▸ Work task
Of all the entries below, retype only the lines from the one with "EVERY == EVERY" through the one with "deviations(0)", exactly as they appear.

(Collected data entries)
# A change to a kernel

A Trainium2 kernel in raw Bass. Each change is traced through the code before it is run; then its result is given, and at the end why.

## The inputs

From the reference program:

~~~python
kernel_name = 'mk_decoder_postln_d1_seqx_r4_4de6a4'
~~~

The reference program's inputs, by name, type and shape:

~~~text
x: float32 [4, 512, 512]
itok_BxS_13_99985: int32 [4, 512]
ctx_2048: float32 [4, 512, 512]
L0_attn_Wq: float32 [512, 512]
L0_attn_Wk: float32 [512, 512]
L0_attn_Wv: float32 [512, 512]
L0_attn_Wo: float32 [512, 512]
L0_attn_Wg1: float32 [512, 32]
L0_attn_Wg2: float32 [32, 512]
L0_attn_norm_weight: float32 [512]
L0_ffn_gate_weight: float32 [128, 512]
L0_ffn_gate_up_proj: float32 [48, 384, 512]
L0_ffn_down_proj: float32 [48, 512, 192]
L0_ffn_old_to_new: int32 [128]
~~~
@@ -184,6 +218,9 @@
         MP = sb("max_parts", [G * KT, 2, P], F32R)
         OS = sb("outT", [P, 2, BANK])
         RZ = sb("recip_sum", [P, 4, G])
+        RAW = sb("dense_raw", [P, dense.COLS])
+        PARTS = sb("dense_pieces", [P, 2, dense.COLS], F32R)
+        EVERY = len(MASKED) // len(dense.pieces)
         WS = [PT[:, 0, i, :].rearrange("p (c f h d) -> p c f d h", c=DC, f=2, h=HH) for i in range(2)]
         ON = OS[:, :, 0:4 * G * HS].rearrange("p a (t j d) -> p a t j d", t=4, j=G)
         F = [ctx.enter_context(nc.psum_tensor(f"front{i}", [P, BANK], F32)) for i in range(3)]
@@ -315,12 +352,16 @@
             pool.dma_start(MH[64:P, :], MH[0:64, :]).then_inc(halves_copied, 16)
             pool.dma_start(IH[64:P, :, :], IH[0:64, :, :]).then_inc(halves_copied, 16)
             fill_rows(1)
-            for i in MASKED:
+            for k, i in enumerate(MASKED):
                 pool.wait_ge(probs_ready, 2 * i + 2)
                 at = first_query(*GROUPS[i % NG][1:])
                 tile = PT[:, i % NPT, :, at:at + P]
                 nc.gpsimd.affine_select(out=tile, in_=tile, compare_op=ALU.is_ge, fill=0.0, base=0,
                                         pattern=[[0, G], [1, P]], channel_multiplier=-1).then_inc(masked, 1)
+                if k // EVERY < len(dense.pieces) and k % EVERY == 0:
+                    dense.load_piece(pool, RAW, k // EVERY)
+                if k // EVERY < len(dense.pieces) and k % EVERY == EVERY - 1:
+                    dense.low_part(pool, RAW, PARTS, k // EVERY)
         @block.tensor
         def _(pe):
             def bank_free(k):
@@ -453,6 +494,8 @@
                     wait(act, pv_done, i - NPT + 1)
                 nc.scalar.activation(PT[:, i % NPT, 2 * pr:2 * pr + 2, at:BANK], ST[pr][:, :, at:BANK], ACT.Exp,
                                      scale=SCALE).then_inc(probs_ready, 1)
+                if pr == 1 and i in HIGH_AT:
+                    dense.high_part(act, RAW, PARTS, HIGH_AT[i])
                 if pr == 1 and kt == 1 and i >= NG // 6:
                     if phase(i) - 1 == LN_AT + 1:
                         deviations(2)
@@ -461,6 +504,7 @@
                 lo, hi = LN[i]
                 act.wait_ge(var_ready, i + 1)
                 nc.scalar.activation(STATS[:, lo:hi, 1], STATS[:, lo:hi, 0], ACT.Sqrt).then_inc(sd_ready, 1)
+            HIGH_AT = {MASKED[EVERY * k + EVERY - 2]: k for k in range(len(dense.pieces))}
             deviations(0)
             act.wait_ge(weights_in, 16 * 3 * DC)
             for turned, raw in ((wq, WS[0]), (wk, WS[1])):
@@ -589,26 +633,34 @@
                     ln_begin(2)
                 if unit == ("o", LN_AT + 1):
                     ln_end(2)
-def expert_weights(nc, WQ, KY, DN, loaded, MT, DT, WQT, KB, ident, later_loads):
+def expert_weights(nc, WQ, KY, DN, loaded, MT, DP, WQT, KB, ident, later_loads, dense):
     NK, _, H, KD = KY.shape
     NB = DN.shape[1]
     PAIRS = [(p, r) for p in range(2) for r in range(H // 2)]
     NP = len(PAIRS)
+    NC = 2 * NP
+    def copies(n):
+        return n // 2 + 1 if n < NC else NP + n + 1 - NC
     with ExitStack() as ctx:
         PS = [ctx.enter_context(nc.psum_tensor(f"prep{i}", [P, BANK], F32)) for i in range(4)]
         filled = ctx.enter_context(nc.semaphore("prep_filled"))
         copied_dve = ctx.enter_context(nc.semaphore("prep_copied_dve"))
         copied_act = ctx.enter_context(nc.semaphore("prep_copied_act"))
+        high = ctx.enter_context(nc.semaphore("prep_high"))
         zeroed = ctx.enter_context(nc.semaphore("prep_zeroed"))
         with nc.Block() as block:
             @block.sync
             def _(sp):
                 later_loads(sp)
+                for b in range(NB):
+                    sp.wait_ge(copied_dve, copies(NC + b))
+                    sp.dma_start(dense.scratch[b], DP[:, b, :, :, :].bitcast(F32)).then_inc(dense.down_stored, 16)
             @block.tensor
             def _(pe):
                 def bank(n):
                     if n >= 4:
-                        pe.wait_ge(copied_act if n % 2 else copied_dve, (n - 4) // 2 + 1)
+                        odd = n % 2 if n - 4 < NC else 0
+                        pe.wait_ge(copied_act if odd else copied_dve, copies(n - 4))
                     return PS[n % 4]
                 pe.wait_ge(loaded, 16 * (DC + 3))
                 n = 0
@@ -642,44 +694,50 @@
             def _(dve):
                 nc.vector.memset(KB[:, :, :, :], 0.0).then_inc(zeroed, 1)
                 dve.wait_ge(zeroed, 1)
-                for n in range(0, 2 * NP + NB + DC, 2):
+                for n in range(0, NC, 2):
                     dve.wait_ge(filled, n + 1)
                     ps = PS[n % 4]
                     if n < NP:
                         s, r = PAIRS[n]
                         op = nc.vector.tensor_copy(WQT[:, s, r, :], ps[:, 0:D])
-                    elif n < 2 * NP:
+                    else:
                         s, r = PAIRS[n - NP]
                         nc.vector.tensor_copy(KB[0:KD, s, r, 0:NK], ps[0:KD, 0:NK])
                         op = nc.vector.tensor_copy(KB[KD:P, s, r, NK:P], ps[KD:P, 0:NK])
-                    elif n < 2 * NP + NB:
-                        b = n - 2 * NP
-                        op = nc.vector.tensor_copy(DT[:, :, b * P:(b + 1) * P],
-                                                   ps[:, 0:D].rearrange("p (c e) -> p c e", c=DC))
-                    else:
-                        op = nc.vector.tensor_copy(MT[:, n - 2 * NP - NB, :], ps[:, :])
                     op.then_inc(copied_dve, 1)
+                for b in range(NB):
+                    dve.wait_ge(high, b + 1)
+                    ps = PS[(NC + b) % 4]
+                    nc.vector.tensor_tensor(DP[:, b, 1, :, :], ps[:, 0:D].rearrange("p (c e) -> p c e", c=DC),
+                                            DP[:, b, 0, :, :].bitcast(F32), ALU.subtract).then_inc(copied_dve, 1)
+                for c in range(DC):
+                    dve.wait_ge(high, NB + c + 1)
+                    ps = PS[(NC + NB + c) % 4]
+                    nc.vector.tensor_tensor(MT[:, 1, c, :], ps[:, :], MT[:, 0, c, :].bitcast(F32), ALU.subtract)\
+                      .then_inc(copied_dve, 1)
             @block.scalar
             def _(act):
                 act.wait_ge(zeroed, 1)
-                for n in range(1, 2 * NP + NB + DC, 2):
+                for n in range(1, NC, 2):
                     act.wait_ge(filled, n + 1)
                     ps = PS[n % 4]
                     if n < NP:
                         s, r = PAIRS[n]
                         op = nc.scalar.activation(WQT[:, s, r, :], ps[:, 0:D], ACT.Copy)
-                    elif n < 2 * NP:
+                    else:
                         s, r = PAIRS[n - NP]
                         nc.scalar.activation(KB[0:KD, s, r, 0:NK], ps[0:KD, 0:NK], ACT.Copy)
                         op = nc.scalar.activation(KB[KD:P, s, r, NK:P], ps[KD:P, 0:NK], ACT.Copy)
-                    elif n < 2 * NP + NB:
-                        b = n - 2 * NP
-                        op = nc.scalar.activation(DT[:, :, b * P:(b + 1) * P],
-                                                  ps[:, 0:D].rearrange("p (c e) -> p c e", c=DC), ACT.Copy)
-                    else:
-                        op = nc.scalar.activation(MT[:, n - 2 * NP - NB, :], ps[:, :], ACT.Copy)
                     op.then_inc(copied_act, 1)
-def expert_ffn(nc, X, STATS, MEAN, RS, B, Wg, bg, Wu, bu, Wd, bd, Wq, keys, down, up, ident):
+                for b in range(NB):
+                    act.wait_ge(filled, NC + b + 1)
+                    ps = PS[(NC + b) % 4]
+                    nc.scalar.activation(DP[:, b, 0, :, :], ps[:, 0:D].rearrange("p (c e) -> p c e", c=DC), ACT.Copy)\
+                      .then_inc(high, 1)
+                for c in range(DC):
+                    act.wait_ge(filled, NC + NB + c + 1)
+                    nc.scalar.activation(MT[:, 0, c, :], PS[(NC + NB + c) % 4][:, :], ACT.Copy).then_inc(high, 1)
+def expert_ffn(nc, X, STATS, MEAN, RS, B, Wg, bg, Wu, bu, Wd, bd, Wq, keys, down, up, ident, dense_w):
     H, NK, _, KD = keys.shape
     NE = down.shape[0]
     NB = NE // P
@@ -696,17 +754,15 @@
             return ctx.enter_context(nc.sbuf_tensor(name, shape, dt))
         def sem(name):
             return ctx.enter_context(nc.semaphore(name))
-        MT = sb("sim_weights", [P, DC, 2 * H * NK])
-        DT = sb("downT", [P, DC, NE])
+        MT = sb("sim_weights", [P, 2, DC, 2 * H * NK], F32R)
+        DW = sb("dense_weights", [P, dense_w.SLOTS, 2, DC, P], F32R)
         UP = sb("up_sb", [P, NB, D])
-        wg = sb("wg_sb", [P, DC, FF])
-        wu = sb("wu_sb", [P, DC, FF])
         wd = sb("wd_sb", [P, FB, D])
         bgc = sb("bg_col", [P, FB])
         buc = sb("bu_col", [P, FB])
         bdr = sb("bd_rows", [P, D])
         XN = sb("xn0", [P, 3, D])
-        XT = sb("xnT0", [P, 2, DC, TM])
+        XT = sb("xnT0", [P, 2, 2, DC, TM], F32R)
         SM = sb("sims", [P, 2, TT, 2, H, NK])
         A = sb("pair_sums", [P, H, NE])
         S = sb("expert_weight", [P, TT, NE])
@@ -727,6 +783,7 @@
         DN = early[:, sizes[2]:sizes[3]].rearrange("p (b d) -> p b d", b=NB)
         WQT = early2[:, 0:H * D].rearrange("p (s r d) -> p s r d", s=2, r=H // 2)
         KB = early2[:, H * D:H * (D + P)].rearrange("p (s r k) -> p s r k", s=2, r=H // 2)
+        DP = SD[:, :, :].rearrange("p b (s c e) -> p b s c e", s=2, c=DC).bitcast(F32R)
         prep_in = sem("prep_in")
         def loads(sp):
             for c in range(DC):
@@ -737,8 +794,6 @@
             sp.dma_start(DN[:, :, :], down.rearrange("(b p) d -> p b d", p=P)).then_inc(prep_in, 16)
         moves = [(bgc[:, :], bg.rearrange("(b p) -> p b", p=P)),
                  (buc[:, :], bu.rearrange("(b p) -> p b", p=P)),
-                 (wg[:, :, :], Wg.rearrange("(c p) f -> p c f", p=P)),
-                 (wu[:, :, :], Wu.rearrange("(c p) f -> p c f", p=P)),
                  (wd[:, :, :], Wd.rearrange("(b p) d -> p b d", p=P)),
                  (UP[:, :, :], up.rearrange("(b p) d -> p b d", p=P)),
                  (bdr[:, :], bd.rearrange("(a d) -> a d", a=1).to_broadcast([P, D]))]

▸ Expected answer
+                if k // EVERY < len(dense.pieces) and k % EVERY == EVERY - 1:
+                    dense.low_part(pool, RAW, PARTS, k // EVERY)
         @block.tensor
         def _(pe):
             def bank_free(k):
@@ -453,6 +494,8 @@
                     wait(act, pv_done, i - NPT + 1)
                 nc.scalar.activation(PT[:, i % NPT, 2 * pr:2 * pr + 2, at:BANK], ST[pr][:, :, at:BANK], ACT.Exp,
                                      scale=SCALE).then_inc(probs_ready, 1)
+                if pr == 1 and i in HIGH_AT:
+                    dense.high_part(act, RAW, PARTS, HIGH_AT[i])
                 if pr == 1 and kt == 1 and i >= NG // 6:
                     if phase(i) - 1 == LN_AT + 1:
                         deviations(2)
@@ -461,6 +504,7 @@
                 lo, hi = LN[i]
                 act.wait_ge(var_ready, i + 1)
                 nc.scalar.activation(STATS[:, lo:hi, 1], STATS[:, lo:hi, 0], ACT.Sqrt).then_inc(sd_ready, 1)
+            HIGH_AT = {MASKED[EVERY * k + EVERY - 2]: k for k in range(len(dense.pieces))}
             deviations(0)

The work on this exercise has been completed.